A spokesperson of the Navy claimed that the NNPC continues to purposefully mislead Nigerians about the issue of crude oil theft while testifying before the Senate Committee on Economic and Financial Crimes.

However, the Navy asserted in a later statement that the media entirely misrepresented what happened during a recent interactive hearing before the Senate Committee on Economic and Financial Crimes.

The Navy further asserted that it is not charging the NNPC and that it has been collaborating with the firm since 1 April 2022, when Operation DAKATAR DA BARAWO (OPDDB) was introduced in Onne, Rivers State, to combat the threat of crude oil theft.

The Nigerian Navy's defence of its failure to stop oil theft, illegal artisan refineries, and illegal oil bunkering in the creek, among other criminalities, is embarrassing and shameful, to put it mildly, according to HURIWA's Onwubiko.

“The 1999 Constitution, the Armed Forces Act CAP A20 and the National Defence Policy 2006 empowered the Nigerian Navy with the defence of the nation’s maritime borders and general security on the water.

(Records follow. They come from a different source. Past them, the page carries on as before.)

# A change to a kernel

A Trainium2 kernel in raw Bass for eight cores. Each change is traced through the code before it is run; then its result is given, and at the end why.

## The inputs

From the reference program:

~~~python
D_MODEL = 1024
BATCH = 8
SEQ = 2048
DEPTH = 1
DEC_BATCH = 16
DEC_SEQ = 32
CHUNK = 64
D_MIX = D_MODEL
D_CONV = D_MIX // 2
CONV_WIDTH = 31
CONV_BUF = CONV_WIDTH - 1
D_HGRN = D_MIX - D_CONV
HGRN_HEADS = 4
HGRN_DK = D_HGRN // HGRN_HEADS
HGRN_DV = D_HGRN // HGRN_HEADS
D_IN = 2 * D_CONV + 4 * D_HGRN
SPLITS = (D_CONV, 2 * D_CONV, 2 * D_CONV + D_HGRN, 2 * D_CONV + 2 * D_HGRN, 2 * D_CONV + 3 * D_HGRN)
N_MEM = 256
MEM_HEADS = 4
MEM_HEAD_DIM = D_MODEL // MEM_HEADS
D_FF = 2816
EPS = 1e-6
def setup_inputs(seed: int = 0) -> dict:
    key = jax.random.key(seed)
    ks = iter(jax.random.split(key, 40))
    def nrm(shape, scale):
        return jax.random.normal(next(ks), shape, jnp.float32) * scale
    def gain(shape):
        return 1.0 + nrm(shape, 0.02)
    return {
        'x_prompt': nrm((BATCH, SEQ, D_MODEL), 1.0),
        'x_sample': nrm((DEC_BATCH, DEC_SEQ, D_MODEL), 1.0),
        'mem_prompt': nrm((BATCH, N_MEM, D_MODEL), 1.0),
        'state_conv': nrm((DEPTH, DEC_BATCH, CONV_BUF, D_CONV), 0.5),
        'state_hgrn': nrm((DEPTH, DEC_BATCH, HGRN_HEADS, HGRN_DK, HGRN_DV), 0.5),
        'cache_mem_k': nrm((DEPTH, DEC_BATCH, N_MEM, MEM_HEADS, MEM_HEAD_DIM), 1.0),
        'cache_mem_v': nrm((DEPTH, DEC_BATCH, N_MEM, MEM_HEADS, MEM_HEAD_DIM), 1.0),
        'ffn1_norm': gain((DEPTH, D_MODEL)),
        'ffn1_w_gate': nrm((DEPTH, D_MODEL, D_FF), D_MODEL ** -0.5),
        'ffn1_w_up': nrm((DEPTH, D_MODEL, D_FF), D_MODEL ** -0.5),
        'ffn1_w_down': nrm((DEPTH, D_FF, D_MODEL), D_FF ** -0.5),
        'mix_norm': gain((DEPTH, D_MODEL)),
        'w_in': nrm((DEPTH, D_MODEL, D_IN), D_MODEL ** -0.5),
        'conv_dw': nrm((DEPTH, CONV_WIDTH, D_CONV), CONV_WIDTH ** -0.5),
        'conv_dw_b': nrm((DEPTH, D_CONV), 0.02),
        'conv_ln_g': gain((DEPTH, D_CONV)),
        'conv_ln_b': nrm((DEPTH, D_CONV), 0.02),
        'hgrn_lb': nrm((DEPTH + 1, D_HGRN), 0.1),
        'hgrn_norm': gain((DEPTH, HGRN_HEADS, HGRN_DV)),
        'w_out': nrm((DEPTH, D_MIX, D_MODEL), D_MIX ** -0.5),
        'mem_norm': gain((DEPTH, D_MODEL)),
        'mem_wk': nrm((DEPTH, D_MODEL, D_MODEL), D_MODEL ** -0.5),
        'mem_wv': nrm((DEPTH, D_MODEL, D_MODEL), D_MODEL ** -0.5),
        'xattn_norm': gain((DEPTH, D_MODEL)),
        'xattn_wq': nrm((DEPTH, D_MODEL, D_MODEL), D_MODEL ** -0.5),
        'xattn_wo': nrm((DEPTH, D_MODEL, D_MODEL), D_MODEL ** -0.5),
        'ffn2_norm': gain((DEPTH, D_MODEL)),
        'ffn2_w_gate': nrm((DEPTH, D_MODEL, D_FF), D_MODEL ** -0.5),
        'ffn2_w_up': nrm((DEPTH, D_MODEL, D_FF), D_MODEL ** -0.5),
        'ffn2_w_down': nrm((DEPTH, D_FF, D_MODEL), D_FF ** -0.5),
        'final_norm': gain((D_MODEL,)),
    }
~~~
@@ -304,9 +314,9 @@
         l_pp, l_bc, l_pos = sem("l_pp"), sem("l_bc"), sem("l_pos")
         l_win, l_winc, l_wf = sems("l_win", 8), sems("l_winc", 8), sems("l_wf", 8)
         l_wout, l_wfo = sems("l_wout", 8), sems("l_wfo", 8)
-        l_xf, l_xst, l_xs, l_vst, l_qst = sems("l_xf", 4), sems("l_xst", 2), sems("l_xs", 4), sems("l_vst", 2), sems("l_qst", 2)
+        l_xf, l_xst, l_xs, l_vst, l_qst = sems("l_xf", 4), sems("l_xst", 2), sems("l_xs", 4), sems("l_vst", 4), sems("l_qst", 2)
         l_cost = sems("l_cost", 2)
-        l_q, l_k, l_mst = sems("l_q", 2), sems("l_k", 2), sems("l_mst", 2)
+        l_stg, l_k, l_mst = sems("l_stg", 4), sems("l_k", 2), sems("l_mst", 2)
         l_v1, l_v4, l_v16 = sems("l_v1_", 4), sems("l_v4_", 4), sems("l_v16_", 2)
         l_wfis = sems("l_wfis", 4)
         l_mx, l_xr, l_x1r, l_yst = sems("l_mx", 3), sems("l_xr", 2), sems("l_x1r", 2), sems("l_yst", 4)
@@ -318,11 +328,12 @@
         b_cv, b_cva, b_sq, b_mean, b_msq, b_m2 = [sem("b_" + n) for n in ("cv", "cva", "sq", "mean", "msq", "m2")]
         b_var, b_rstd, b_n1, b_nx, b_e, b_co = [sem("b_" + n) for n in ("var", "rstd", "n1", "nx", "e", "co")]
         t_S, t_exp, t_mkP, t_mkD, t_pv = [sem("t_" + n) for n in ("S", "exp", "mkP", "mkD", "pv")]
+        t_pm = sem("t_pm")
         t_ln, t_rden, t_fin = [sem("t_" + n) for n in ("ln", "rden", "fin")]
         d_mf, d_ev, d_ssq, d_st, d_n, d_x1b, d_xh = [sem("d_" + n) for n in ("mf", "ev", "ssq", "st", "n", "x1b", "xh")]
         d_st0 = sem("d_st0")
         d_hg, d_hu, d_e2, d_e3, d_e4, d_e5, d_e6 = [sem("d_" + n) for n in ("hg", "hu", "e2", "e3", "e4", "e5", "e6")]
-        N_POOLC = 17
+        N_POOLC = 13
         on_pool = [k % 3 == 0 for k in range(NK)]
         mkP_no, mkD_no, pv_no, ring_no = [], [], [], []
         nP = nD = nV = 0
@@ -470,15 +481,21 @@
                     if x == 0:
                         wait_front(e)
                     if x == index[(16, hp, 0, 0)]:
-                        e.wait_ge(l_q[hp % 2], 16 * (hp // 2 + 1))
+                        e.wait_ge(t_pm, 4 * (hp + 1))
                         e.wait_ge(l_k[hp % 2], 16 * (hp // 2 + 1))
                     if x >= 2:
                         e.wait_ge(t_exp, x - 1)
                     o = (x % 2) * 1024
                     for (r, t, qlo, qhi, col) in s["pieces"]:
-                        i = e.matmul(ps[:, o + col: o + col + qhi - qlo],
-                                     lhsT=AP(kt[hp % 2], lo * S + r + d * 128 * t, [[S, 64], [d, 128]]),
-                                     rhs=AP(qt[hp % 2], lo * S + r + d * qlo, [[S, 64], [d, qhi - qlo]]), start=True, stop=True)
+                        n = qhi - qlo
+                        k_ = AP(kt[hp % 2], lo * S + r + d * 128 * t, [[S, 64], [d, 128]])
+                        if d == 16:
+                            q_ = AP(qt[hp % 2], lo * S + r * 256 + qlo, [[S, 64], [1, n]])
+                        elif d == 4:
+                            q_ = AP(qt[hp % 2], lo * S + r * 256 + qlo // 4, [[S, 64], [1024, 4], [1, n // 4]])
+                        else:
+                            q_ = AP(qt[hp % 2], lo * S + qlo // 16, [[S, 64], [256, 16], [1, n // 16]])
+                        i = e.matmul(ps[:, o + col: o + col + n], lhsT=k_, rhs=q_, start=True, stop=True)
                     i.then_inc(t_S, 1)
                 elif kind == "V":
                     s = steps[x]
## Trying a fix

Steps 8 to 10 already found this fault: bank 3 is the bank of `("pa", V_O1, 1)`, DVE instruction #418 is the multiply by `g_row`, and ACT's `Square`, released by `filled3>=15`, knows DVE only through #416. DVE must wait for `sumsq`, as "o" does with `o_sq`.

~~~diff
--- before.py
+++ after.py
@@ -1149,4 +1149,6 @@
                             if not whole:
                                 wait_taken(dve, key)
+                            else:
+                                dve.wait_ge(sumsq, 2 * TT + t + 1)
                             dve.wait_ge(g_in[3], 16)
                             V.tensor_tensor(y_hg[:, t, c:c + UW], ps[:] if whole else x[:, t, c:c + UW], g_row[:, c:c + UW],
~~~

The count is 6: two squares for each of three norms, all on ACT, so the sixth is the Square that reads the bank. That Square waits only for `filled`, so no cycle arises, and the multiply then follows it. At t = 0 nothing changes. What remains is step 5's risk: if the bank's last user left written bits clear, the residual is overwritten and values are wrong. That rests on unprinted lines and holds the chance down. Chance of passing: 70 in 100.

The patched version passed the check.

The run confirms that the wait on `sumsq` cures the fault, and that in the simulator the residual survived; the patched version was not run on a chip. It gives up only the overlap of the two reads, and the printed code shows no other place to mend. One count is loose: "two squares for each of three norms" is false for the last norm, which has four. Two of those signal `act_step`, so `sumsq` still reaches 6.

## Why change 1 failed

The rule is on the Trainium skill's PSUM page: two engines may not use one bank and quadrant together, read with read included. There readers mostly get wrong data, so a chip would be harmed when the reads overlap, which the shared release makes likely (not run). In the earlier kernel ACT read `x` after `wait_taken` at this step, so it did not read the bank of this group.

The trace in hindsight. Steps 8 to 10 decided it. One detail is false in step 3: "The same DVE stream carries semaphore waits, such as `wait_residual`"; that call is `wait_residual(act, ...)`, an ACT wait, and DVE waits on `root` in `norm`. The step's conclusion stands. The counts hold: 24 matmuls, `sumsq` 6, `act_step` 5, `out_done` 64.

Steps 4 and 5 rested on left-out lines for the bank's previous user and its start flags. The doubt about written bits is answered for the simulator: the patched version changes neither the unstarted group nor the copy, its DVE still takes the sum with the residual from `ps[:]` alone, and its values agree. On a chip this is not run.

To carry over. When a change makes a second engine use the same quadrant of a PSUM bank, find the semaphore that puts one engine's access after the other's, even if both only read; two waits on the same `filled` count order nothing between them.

“But the Navy has failed woefully to nab oil thieves. The Navy should cover her face in shame that in a sovereign nation, her statutory role has been assigned to Tompolo’s private company which has uncovered scores of oil bunkering activities in the last three months including stadium-huge vessels used for oil theft which the Navy immediately burnt to cover tracks.

“Nigerians are not fooled. It is a known fact that there is a complicity between security agents, especially naval officers, government officials and oil thieves.

“Or how can one explain the smooth operations of oil thieves in the creeks for over a decade and the burning of one of the apprehended vessels by the Navy?

"The Navy must definitely know the cartel stealing Nigeria’s fortunes. The NNPC has failed and has no business in the creeks.

“The Nigerian Navy’s hierarchy needs comprehensive unbundling. Sadly, due to nepotism, President Muhammadu Buhari refused to fire the Chief of Naval Staff, Vice Admiral Awwal Zubairu Gambo for the failure of leadership in identifying those in the Navy aiding and abetting crude oil thefts even when the President himself is the petroleum minister.

“Buhari should be more interested in finding and punishing these oil thieves or else in the near future, he will face justice for failing to deploy state powers to catch the crude oil thieves.”